Biopersistence

27. 2. – 28. 3. 2026
Opening: 26th of February, 2026 at 6:00 PM

UM Gallery, UMPRUM Technology Center, Mikulandská 134/5, Prague 1

Curator-Led Tours:
3rd of March 2026 at 6:00 PM
28th of March 2026 at 4:00 PM

 

The new exhibition Biopersistence at UM Gallery explores the boundaries between life and death, pausing to reflect on the desire for immortality and the inevitability of finitude. Through works by Czech and international women artists, it examines the need to (sur)vive under conditions of constant pressure to optimize the body and mind.

Biopersistence

Curators Agáta Hošnová and Karolína Voleská, in their project, reflect on the contemporary disappearance of finitude from society’s consciousness and on attempts to control it. It is not only the development of medicine and the pharmaceutical industry—reflected in rising average life expectancy and quality of life—but above all the broader trends shaping society and its values.
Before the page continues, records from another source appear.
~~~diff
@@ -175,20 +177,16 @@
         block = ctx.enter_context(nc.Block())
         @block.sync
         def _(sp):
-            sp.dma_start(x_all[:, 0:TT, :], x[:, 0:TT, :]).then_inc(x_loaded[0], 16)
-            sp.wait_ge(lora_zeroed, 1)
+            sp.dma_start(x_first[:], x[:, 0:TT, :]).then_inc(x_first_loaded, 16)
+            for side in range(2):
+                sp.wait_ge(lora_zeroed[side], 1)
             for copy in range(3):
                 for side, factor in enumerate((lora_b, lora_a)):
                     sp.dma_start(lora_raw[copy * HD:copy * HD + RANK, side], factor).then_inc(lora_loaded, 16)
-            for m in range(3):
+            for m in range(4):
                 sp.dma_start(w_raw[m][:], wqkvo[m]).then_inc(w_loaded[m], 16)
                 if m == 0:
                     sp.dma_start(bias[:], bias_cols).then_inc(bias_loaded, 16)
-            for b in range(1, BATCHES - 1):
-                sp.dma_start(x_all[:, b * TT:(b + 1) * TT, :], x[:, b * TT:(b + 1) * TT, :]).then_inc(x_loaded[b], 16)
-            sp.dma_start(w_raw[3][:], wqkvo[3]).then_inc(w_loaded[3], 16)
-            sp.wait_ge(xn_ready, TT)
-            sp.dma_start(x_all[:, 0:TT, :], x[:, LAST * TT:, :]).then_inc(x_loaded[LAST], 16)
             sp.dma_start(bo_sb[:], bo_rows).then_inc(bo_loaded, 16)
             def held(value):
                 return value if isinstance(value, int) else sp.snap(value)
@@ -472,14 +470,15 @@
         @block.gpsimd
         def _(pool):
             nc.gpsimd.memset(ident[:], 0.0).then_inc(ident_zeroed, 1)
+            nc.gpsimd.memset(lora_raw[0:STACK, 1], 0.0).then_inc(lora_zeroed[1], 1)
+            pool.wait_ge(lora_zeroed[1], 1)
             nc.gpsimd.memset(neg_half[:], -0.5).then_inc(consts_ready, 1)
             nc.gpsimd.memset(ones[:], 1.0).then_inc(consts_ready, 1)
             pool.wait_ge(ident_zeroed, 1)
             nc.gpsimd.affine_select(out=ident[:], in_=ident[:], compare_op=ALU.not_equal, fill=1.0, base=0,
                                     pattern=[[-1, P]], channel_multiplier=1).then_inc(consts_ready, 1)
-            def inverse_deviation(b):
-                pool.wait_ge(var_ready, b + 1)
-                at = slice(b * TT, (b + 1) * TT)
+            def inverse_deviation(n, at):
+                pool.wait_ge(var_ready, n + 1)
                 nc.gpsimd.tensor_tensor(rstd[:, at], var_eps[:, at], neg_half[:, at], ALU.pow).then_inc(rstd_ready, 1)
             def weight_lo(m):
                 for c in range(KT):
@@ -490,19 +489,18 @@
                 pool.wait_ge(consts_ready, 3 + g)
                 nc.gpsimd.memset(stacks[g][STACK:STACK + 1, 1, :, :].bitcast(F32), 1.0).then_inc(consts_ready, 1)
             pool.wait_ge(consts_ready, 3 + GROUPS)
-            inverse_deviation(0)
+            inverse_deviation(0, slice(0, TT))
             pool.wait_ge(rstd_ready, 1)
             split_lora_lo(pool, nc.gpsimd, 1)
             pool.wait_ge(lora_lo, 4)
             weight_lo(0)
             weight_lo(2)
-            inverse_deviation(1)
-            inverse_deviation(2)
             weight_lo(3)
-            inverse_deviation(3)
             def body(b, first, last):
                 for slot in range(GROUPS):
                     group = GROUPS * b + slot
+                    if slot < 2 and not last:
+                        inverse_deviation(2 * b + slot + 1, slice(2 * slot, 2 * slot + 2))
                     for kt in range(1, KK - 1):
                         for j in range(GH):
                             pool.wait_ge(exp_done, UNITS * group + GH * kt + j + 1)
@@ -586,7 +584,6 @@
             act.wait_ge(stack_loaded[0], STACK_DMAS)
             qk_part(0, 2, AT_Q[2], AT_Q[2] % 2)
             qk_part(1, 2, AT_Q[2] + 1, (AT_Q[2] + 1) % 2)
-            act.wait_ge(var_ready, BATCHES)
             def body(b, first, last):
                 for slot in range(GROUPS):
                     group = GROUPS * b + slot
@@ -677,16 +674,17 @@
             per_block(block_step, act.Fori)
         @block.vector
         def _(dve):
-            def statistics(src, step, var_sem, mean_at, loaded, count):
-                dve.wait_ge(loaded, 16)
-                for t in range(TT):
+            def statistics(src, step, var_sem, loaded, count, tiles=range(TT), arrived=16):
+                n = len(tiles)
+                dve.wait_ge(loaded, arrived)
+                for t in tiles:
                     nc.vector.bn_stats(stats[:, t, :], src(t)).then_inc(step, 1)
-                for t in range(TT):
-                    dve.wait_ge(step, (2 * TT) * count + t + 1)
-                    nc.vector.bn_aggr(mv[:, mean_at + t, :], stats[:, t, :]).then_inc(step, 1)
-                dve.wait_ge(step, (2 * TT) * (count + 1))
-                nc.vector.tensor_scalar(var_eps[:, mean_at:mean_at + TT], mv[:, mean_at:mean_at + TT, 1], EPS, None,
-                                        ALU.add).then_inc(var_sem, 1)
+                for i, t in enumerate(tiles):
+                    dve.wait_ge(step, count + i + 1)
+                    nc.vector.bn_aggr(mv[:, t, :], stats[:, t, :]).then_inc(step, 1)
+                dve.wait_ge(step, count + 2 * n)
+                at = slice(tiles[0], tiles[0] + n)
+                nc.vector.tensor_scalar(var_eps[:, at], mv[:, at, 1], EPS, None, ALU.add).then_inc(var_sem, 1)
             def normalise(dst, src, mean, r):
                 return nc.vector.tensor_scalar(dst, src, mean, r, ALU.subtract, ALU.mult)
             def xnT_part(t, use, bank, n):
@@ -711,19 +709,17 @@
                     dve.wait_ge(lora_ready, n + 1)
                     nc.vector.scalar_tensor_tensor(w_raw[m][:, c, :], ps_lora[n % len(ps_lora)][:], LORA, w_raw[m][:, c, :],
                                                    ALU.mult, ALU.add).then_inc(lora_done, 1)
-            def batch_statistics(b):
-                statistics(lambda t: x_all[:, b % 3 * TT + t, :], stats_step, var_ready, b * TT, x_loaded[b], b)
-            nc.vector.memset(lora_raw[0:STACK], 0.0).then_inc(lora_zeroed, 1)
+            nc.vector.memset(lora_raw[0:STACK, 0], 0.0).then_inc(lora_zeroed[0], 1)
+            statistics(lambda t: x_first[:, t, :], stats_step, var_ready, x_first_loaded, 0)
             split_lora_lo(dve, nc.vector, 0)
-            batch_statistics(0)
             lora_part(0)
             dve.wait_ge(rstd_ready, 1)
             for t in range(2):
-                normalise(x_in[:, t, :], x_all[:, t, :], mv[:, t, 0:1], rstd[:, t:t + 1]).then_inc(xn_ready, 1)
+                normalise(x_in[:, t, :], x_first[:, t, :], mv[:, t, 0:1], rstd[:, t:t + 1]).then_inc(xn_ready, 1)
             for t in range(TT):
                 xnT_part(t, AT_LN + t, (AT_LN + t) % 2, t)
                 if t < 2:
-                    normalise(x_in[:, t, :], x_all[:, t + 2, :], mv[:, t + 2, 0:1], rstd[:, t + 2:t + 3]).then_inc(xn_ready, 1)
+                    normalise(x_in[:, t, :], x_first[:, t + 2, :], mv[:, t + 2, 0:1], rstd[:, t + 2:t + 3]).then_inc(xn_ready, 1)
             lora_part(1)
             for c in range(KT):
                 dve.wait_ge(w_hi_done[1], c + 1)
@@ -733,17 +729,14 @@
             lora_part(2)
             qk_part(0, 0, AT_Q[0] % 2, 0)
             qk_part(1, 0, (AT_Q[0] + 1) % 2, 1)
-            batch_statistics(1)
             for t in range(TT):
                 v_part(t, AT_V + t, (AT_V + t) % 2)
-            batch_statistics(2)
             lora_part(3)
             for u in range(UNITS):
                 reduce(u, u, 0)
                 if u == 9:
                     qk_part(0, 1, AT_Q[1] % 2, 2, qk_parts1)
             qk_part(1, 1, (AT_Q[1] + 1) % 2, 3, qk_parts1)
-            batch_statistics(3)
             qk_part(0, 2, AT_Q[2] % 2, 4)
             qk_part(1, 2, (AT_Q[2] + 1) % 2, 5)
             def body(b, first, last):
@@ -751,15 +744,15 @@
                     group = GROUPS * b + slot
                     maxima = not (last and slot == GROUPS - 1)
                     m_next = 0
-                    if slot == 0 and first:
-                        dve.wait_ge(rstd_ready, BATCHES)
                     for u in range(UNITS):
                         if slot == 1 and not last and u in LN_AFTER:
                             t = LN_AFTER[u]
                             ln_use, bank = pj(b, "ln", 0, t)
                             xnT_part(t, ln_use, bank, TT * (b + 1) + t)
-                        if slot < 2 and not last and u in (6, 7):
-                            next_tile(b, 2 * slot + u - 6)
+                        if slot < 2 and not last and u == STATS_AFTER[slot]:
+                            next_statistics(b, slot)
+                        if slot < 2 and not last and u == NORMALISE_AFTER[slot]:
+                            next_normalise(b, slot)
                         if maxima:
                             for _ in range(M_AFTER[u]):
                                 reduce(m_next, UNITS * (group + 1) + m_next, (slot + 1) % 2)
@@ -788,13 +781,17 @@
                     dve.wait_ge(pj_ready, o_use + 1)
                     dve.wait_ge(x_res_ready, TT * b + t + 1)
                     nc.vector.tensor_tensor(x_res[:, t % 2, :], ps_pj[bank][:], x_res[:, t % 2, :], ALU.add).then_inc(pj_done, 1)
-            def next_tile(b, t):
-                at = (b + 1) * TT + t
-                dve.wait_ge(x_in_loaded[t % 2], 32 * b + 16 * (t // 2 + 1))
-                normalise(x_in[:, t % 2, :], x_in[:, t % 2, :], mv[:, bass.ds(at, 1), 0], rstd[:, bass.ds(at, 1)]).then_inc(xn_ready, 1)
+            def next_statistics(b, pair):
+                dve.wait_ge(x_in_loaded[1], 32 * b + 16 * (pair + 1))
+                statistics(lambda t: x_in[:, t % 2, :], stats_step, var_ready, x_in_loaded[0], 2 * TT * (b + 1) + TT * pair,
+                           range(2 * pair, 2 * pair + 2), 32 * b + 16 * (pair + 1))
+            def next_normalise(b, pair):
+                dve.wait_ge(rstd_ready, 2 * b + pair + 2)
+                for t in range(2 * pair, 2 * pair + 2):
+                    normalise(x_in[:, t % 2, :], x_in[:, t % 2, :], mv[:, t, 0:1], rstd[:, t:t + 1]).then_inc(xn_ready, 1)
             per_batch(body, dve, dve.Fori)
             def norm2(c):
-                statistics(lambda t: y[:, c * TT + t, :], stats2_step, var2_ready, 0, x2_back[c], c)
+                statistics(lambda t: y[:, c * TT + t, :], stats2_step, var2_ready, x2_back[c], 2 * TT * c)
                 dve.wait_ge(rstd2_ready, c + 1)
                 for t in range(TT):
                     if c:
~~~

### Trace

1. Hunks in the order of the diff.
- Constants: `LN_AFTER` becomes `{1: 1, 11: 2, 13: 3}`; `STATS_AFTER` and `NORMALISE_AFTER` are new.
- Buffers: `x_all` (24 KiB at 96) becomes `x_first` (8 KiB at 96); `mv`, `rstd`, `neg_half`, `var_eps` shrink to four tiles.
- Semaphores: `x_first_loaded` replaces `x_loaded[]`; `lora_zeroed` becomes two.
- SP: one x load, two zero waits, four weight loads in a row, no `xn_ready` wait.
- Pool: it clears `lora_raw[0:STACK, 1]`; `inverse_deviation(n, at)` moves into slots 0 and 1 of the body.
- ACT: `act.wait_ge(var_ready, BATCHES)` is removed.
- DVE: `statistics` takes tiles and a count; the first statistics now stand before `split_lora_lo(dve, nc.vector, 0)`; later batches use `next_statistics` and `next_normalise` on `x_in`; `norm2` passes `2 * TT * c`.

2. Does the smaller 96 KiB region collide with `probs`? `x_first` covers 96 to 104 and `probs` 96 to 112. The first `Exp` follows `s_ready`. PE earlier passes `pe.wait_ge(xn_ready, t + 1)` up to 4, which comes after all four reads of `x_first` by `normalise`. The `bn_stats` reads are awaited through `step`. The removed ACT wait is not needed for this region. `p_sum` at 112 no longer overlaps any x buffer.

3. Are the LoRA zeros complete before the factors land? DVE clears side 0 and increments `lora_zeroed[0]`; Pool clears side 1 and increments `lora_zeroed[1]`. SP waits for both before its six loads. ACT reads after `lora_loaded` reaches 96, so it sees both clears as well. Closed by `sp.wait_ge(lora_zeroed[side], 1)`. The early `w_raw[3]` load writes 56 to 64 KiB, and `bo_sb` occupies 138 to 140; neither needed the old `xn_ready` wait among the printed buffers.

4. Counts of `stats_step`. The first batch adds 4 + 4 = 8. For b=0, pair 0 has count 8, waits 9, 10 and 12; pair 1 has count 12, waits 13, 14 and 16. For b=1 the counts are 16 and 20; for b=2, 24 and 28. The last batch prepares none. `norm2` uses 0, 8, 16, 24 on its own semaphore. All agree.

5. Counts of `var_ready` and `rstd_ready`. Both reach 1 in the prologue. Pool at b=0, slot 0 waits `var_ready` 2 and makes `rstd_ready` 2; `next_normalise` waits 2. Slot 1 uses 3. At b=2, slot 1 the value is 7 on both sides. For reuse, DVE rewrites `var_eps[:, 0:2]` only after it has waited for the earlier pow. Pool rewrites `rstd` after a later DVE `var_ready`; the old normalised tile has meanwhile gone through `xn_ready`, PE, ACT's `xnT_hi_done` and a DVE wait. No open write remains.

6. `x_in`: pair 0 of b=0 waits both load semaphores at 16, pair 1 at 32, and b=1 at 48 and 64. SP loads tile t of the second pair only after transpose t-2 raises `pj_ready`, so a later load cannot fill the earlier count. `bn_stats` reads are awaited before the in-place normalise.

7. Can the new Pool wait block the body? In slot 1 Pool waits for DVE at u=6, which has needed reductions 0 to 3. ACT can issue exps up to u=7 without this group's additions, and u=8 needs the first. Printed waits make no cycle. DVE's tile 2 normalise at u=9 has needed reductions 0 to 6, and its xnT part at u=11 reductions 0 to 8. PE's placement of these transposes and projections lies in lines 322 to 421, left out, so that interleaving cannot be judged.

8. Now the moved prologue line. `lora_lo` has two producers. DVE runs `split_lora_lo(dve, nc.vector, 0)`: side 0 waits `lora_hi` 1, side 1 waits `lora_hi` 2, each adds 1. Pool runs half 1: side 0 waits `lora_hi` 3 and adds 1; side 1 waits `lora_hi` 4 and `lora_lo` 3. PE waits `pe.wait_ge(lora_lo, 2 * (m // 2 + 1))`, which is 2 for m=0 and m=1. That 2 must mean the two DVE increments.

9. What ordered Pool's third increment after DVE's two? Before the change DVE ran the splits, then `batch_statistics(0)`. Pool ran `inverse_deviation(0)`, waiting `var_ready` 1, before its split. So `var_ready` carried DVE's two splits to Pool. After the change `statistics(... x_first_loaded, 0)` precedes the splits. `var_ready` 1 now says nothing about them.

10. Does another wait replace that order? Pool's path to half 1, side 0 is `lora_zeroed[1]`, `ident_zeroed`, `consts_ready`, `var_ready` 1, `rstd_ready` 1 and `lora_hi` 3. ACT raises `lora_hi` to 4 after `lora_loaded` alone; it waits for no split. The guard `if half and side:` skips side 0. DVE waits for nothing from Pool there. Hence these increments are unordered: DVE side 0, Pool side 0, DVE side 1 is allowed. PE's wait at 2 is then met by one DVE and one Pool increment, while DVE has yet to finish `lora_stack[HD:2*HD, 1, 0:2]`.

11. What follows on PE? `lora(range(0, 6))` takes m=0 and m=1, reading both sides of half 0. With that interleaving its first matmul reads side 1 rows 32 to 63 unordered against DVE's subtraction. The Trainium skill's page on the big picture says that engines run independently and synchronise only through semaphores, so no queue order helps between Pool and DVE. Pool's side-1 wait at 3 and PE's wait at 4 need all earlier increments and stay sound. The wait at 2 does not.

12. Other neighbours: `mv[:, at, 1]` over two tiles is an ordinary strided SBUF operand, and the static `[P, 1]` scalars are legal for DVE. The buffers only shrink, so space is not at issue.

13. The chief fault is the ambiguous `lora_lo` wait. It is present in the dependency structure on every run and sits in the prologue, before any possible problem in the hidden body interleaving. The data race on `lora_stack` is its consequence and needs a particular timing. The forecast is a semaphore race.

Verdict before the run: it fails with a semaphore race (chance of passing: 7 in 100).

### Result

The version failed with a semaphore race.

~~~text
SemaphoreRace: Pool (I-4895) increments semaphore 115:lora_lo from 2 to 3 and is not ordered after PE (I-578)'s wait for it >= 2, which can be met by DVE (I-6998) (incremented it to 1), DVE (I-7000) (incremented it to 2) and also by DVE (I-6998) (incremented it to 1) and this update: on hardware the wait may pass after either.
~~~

Death is increasingly viewed as a technical problem rather than as a part of life and an inevitable fate. This shift opens up new ethical dilemmas. The exhibition Biopersistence reveals how notions of the body, consciousness, and finitude are changing in an era when life itself becomes an investment project—intensifying the question of who has the right to access it.

“Through this exhibition project, we sought to approach and reflect sensitively on the fact that finitude is one of the few bonds shared across all living organisms. However, the aim of Biopersistence was not to shock with a delicate subject matter, but rather to explore the wide range of ways in which death is reflected in contemporary visual art. We therefore worked with more subtle suggestions that can be associated with death — medical aesthetics, alternative spirituality, natural cycles, or the visual language of memorial plaques,” comment the exhibition’s curators, Agáta Hošnová and Karolína Voleská, graduates of the Theory and History of Modern and Contemporary Art program at UMPRUM.

These ideas take material form in the works of seven selected women artists. Although each expresses herself through a different medium and addresses distinct questions, their works together offer a complex and multilayered statement. The sculpture by Marie Holá, a graduate of Studio of Fine Art IV at UMPRUM, draws attention to the body condemned to relentless productivity and controlled by the oversized apparatus of biopower. The series of works by Kristina Láníková, a graduate of the Academy of Fine Arts in Prague, points to the accessibility of care as determined by social and economic conditions. Treatment is also addressed in the object by Natálie Sýkorová, a graduate of Studio of Fine Art III, in which she combines technicist sterility with healing practices and spirituality. Large-scale paintings by the Hungarian-German artist Galamb Thorday, who lives in Leipzig, open a debate on the tendency of the commercial market to appropriate traditional knowledge and spiritual experience. The grouping of metal carnivorous plants by the Romanian artist Nona Inescu, who lives in Athens, highlights the illusion that biological processes are under our control. Through marble objects reminiscent of tombstones, Bianka Barniaková, a student of Studio of Fine Art I, engages with mourning and memory. The theme of memento mori and the aesthetics of long-past eras permeate the black-and-white analogue photographs of Tereza Zelenková, who studied and now lives in London.

The exhibition features an installation by Adam Rýznar and Sofie Gjuričová, students of the Studio of Architecture II at UMPRUM, which both anchors and amplifies the themes of the show. The exhibition is framed by a semi-transparent, light-permeable wall made of old-rose tulle fabric, evoking a sense of illusory safety.

Biopersistence offers a space for reflection on a future in which surviving means redefining what it means to be alive.